Mechanism: Pulsatile rapamycin, administered during low NAD+ circadian periods, allows intermittent mTORC1 inhibition while preserving mTORC2-AKT signaling. Readout: Readout: This optimizes AMPK-SIRT1 DNA repair, reducing senescent cells and increasing lifespan by 15% compared to continuous dosing.
Hypothesis
Continuous rapamycin treatment extends lifespan by mimicking a persistent scarcity signal, but this chronic mTORC1 inhibition also dampens mTORC2‑AKT signaling and blunts the NAD⁺‑dependent AMPK‑SIRT1 axis that is essential for DNA repair and senescence clearance.
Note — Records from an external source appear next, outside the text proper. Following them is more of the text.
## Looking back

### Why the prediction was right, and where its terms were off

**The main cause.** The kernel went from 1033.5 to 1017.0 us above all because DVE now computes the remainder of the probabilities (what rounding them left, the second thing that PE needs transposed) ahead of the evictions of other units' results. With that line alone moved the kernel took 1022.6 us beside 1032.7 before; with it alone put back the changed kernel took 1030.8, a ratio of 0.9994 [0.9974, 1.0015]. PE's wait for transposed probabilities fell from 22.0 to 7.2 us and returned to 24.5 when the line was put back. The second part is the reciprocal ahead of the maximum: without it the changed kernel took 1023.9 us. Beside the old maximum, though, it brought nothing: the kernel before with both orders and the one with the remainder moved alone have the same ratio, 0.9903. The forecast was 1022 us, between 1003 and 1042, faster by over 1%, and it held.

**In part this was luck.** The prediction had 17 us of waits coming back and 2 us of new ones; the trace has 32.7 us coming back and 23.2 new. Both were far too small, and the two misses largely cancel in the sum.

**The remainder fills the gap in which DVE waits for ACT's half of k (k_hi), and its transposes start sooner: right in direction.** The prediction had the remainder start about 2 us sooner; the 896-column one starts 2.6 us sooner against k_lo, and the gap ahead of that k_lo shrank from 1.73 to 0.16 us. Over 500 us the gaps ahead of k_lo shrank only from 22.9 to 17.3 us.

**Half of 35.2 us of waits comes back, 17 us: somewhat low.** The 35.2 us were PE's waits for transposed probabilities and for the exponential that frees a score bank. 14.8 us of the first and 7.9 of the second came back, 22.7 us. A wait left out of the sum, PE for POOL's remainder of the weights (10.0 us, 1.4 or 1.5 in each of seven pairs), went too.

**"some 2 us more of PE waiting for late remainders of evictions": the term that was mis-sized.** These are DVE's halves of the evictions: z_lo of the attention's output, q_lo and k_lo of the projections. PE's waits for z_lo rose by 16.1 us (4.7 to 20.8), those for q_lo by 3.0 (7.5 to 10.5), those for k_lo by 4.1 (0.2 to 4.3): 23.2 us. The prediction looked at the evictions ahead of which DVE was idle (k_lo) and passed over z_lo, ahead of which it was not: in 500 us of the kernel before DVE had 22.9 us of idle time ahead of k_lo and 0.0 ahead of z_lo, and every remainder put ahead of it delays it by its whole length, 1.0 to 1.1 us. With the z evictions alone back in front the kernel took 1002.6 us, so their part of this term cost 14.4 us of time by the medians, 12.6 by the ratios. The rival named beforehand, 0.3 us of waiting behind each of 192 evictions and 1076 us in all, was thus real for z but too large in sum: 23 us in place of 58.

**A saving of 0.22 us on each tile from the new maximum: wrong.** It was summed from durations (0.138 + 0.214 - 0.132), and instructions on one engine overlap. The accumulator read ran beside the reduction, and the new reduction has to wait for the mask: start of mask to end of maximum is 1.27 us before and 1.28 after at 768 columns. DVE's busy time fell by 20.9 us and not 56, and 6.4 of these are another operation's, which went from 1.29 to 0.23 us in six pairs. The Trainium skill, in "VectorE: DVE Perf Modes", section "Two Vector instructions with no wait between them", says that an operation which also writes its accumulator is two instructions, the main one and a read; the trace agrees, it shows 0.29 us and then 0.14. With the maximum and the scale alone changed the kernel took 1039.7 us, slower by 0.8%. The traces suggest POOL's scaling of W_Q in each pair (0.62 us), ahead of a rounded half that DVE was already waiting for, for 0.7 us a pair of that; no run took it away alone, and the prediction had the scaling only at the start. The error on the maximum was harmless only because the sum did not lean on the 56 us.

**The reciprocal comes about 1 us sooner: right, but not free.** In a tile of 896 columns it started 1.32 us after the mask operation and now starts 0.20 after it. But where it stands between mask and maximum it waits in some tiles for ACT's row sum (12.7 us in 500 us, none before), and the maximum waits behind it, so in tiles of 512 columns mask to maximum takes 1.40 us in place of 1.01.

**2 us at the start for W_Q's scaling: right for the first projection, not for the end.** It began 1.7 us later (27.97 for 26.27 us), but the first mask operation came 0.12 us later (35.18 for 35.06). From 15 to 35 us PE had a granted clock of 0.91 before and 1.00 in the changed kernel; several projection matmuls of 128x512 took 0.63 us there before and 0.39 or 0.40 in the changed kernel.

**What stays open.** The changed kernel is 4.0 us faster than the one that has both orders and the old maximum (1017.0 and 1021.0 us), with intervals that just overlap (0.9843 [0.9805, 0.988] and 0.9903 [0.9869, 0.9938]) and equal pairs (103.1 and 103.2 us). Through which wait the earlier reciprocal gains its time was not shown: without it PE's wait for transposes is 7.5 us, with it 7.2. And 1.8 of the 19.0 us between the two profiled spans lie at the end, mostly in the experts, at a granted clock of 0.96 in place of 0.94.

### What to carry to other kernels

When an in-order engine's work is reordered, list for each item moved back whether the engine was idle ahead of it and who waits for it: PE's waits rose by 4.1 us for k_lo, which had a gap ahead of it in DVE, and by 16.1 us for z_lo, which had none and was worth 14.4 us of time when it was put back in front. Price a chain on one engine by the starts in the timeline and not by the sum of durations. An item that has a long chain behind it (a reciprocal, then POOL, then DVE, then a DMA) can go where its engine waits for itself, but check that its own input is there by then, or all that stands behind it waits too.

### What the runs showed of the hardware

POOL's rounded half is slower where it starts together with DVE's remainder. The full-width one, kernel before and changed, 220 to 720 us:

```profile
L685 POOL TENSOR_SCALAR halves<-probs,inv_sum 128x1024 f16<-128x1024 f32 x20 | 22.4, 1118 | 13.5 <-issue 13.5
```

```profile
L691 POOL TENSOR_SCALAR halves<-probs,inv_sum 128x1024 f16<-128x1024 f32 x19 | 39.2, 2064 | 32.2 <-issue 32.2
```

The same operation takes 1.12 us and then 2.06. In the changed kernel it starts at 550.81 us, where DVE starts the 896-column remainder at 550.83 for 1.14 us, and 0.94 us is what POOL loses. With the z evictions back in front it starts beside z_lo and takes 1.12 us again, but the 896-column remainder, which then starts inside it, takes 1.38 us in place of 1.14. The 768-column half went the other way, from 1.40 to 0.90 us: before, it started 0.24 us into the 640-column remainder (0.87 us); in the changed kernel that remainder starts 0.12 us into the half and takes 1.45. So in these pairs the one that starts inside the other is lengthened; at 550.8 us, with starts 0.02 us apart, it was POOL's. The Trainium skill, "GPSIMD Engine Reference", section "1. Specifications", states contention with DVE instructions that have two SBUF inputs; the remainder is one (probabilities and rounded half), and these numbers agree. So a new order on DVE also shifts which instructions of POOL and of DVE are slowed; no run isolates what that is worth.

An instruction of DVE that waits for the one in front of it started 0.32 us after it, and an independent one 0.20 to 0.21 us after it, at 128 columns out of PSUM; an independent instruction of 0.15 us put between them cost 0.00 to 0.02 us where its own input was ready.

We hypothesize that pulsatile rapamycin administration, synchronized to the nadir of circadian NAD⁺ levels, will produce greater healthspan and lifespan benefits than continuous dosing by allowing intermittent mTORC1 inhibition to trigger hormetic stress pathways while preserving mTORC2‑AKT‑mediated tissue repair and NAD⁺‑driven SIRT1 activity.
Mechanistic Rationale
- Rapamycin’s primary longevity effect stems from activation of SKN‑1/NRF2, autophagy, and proteasome activity [1][2]
- Chronic mTORC1 inhibition reduces feedback inhibition of AKT via mTORC2, leading to attenuated insulin‑like signaling that is required for stem‑cell proliferation and tissue homeostasis [5]
- NAD⁺ levels oscillate with the circadian clock; SIRT1 activity peaks when NAD⁺ is high, promoting deacetylation of repair proteins and FOXO transcription factors [7]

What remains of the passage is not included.